Only the stretch of the listing below that runs from the line with "-406,7 +407,7 @@" through the line with "else 33 + 30" is to be printed, exactly and with both ends.

## [DATA FOR THE TASK]
● ● ●
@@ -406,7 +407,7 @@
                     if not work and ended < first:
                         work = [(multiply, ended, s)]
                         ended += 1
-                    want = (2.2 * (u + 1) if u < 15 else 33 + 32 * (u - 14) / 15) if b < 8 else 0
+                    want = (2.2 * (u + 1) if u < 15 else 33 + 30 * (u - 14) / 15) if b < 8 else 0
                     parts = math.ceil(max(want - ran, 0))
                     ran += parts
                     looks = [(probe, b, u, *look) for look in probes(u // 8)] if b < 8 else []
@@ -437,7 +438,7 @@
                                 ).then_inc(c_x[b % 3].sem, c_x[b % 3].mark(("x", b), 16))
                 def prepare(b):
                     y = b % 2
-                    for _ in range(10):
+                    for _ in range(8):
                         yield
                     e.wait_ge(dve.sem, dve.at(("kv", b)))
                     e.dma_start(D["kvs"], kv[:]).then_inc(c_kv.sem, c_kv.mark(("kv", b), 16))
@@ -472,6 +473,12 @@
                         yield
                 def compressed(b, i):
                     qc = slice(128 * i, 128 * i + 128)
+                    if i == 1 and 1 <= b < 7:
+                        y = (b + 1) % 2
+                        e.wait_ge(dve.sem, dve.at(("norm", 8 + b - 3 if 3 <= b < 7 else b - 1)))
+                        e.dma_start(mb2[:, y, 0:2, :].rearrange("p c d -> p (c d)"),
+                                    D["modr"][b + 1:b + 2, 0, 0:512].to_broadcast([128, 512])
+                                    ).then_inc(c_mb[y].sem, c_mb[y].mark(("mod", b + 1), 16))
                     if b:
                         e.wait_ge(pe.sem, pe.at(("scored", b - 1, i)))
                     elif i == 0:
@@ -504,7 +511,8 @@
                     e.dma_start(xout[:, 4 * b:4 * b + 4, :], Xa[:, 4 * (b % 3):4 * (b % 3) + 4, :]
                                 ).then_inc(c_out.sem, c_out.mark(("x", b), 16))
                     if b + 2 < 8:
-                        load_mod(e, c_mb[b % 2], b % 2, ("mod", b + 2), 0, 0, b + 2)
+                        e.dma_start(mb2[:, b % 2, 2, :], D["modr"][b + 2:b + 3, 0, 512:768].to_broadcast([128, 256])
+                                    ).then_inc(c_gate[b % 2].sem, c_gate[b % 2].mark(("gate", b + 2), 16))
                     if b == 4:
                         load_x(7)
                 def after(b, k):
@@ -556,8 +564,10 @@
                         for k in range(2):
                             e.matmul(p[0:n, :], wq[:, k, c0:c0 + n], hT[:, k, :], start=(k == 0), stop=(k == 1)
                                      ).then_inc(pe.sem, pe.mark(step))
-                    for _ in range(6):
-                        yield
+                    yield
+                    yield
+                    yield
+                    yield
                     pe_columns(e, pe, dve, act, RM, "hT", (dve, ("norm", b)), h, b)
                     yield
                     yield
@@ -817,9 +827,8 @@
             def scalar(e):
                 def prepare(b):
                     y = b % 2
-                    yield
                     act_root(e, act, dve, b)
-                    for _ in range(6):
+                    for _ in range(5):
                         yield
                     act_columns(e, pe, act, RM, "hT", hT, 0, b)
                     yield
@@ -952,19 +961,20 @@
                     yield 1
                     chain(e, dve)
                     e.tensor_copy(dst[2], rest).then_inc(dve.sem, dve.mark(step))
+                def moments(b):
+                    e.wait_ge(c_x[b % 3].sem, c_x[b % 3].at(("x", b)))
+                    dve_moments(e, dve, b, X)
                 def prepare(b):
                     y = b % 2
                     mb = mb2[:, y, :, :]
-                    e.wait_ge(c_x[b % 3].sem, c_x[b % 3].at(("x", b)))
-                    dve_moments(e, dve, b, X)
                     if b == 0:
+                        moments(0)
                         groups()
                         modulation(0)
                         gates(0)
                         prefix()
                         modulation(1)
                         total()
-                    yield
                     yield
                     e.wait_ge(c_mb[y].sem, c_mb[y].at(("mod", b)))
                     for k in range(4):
● ● ●
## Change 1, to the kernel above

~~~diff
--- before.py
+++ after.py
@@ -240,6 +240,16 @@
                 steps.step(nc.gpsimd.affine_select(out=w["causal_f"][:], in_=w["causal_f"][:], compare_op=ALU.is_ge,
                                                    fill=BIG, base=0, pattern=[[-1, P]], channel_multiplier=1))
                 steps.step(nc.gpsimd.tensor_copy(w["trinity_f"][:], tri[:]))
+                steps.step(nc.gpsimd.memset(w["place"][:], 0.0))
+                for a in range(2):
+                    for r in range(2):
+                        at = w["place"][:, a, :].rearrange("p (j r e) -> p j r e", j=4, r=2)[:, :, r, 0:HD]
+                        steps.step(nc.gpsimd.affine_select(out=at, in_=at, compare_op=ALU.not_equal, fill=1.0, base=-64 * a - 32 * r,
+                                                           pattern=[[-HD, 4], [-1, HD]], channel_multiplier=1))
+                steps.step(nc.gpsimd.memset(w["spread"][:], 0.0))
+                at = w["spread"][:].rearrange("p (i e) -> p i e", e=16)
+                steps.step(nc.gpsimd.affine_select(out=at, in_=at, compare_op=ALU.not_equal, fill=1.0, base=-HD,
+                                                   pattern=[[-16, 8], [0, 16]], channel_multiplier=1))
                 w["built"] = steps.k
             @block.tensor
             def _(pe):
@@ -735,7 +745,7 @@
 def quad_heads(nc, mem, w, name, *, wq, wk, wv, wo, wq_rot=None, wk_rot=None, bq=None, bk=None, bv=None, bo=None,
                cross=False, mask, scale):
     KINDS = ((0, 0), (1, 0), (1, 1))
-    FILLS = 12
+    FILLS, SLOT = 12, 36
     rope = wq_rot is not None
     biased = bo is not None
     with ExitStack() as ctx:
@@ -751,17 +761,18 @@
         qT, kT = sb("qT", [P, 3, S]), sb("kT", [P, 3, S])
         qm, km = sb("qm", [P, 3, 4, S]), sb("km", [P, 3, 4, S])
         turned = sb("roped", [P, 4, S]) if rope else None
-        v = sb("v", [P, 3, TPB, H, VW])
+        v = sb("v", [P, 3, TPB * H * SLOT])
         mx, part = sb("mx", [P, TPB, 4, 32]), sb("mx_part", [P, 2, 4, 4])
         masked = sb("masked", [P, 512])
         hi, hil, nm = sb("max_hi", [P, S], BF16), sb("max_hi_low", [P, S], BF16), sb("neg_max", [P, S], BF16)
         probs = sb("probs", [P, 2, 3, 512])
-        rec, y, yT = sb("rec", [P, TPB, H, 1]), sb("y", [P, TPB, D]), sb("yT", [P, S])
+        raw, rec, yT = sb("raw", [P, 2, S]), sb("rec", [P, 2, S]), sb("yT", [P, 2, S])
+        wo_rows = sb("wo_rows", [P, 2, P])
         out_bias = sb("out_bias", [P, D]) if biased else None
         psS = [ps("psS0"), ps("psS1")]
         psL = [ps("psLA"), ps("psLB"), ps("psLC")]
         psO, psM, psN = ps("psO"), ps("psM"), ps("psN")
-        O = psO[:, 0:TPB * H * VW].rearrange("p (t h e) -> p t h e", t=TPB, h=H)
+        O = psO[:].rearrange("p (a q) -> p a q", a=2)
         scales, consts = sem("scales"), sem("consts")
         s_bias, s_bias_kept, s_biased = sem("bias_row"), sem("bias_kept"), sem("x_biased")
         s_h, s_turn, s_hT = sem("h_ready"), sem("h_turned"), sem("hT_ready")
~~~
● ● ●
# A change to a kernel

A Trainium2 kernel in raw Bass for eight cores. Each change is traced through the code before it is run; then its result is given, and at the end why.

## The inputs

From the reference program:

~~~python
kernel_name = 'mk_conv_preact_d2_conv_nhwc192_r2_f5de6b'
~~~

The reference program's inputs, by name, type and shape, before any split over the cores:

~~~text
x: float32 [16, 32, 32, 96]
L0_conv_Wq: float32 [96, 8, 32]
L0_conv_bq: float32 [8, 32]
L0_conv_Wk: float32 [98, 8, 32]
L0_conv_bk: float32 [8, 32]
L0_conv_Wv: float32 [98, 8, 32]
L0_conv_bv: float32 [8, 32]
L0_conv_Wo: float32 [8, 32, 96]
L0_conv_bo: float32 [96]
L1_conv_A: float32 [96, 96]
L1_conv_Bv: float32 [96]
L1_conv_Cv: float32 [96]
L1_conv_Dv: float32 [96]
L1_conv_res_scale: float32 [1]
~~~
● ● ●
## [SOLUTION TO THIS EXERCISE]
@@ -406,7 +407,7 @@
                     if not work and ended < first:
                         work = [(multiply, ended, s)]
                         ended += 1
-                    want = (2.2 * (u + 1) if u < 15 else 33 + 32 * (u - 14) / 15) if b < 8 else 0
+                    want = (2.2 * (u + 1) if u < 15 else 33 + 30 * (u - 14) / 15) if b < 8 else 0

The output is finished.